A one-day National Workshop on Lessons Learned for Integrated Planning was held on 9th August, 2018, at Chrismar Hotel, Livingstone, Zambia.
The workshop was attended by over 150 planners (socio economists, environmentalists and physical planners) working at the policy-practice interface from across Zambia representing the Government, NGOs and private companies.
The workshop was organized in collaboration with the Zambia Institute of Planners (ZIP) as part of the National Planning Conference 2018 that was officially opened by Hon. Dr. Edify Hamukabe, Provincial Minister (Western Province). Other Government officials present included the Director of the Physical Planning Department, Mr. Numeral Banda, and the Acting Director of the newly formed Department of Climate Change and Natural Resources Management (also the CBD National Focal Point), Mr. Ephraim Shitima.
The workshop was supported by the “Integrated Planning to Implement the CBD Strategic Plan and Increase Ecosystem Resilience to Climate Change”, a global project being implemented by the Environmental Law Center of the International Union for Conservation of Nature (IUCN), IUCN’s Global Protected Area Programme and three IUCN Regional Offices. It is funded by the German Federal Ministry for the Environment, Nature Conservation and Nuclear Safety (BMU).

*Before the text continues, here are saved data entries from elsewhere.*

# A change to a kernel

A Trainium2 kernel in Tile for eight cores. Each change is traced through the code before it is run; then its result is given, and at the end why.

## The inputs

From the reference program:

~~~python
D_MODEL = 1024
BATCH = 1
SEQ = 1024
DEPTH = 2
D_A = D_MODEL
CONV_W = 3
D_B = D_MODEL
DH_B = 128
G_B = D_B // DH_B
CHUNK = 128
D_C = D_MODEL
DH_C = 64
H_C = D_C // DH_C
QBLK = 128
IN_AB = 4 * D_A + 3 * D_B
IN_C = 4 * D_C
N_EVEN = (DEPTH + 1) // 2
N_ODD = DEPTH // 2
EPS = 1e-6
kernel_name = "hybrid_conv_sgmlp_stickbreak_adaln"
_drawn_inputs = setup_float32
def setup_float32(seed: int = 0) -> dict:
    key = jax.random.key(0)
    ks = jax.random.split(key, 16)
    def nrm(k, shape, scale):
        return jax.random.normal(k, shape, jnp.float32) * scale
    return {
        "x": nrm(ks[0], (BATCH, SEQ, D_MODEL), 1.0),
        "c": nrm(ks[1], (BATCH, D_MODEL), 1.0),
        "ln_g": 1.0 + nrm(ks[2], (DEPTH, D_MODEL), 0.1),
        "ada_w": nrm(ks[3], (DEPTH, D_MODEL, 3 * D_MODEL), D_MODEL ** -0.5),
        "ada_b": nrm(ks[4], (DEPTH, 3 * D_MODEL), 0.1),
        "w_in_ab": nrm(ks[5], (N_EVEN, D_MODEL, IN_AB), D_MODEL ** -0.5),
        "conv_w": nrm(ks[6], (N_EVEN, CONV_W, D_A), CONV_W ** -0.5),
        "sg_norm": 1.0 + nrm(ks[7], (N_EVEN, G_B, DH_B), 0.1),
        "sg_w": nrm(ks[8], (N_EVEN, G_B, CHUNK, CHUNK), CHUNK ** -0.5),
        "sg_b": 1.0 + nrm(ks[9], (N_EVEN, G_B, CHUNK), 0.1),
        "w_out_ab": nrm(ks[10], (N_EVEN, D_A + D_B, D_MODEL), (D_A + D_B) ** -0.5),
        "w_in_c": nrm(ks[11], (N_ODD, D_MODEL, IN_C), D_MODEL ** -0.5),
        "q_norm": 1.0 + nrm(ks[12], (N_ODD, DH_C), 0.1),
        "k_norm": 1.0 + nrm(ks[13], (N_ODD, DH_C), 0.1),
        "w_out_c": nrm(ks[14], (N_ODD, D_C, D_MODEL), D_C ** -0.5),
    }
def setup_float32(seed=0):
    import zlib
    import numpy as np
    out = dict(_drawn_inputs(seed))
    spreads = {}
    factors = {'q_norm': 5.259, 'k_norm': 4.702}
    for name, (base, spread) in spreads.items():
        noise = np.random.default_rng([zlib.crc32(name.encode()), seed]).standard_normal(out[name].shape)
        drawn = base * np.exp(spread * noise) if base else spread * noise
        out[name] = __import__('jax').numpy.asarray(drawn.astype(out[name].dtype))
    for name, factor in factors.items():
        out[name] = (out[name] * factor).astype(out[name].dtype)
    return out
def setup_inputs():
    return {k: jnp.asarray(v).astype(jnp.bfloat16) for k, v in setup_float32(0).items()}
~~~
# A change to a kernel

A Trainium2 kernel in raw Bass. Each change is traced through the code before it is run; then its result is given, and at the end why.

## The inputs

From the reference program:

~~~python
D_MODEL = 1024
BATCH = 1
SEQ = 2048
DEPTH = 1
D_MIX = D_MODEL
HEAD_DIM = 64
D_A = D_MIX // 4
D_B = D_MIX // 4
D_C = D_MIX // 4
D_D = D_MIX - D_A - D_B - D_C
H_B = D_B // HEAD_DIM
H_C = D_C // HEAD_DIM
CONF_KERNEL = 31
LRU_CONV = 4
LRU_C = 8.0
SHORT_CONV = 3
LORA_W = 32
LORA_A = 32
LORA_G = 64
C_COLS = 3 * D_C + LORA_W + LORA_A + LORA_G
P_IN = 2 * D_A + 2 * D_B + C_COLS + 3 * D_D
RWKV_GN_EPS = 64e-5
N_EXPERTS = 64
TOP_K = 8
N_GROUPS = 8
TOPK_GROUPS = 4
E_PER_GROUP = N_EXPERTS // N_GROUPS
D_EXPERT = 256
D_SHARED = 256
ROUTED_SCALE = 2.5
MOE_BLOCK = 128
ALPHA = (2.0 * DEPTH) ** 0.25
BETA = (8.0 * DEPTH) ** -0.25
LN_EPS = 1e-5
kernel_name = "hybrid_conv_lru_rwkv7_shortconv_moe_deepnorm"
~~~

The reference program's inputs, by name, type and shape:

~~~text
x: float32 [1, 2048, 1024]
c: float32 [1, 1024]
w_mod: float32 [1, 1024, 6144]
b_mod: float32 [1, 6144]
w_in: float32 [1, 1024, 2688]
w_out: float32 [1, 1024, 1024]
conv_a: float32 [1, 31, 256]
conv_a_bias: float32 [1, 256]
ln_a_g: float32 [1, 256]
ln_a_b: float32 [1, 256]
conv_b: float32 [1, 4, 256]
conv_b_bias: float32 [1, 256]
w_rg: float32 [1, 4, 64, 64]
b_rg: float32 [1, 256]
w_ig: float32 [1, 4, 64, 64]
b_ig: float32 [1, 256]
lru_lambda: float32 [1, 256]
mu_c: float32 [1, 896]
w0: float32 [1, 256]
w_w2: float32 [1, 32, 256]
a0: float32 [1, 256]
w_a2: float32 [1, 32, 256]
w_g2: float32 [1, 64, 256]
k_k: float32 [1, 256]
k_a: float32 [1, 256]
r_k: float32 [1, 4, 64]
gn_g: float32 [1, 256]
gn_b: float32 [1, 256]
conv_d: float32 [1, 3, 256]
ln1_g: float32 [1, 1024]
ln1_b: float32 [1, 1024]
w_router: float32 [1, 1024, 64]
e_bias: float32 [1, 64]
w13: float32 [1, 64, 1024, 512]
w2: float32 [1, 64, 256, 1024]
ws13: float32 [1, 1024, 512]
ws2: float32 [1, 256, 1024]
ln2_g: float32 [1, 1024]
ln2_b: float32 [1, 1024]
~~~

The overall objective of the project is to increase capacity to optimize planning to support biodiversity and climate change adaptation objectives, including through the effective engagement of protected area systems.
The project focuses on integrating climate change and biodiversity concerns into spatial planning frameworks. It works in four districts of Lake Tanganyika ecosystem: Mpanda (subsequently renamed Tanganyika) and Nkasi Districts in Tanzania; and Nsama and Mpulungu Districts in Zambia
The main objectives of the workshop were to share experiences on Integrated Land Use Planning and to generate concrete policy-practice recommendations for improving Integrated Planning in Zambia.
Experience on land use planning in Zambia show that:
A supportive regulatory environment and institutional structures exists to support effective integrated planning in Zambia. There is also a high level of interest from the authorities to promote planning processes that integrate biodiversity conservation and climate change aspects into land use planning in the country.
Although mandated to do so, there is inadequate capacity for integrated planning at district level and therefore this function continues to be carried out by provincial planning authorities. This means that a significant number of districts remain without land use plans and opportunities for effective public participation and for integrating biodiversity and climate change in the planning process at district level are lost.
Planning is currently a sector or project based activity and as a result, there is inadequate integration of climate change and biodiversity aspects in the planning process. This is due to a limited understanding of the integrated landscape planning approach and the lack of appropriate planning guidelines.
The planning process is generally considered too complicated and takes too long to complete. For example, District Councils are required to prepare three related Planning documents namely Development Plans, IDPs and Strategic Plans. On the other hand, the development of IDPs in some districts takes more than 10 years which is the very lifespan of the plan itself as stipulated in the planning frameworks. In addition, most plans are not fully implemented due to, amongst others, inadequate financing, limited technical capacity and political interference.
Key recommendations from the workshop for improving the planning process including the integration of biodiversity and climate resilience aspects include:
- Develop planning regulations and procedures to operationalize the Urban and Regional Planning Act (URP) (2015). The regulations and procedures shall contain clear provisions for enhancing the integrity of ecosystems (hence sustaining the flow of ecosystem services) and shall establish restrictions for developing areas that are prone to hazards including climate induced hazards.
Streamline the current planning process and reduce the number of planning documents required. Currently, district councils are required to produce three planning documents - Integrated Development Plans (IDPs), Development Plans and Strategic Plans. Thus, streamlining the planning process will relieve the districts of the associated burden and cut down on time and costs. Also, there is a need to fast-track the approval of the new guidelines for preparing Integrated Development Plans (IDPs) to have a standard planning procedure for all district councils.
Build the capacity of local authorities (District Councils) to take on devolved planning functions. This should go hand by hand with the building of planners’ capacity to integrate climate change and biodiversity in the planning process.
For successful integrated planning, there is a need to develop sector specific guidelines for mainstreaming climate change and biodiversity in the planning process and also to improve availability and access to up to date information on climate change and biodiversity
Enhance the planning process by improving financing for the development and implementation of the Integrated Development Plans and by controlling the sub-division of already planned areas
Raise public awareness on integrated planning targeting community groups and traditional authorities who are primary stakeholders on land use planning as right holders and resource users.
A key next step agreed, amongst others, is that the Department of Physical Planning speeds up the development and approval of regulations, standards and procedures required to operationalize the URP Act. On the side of IUCN, the Integrated Planning Project will continue working with the Government to build planners capacity and to raise public awareness on Integrated Planning.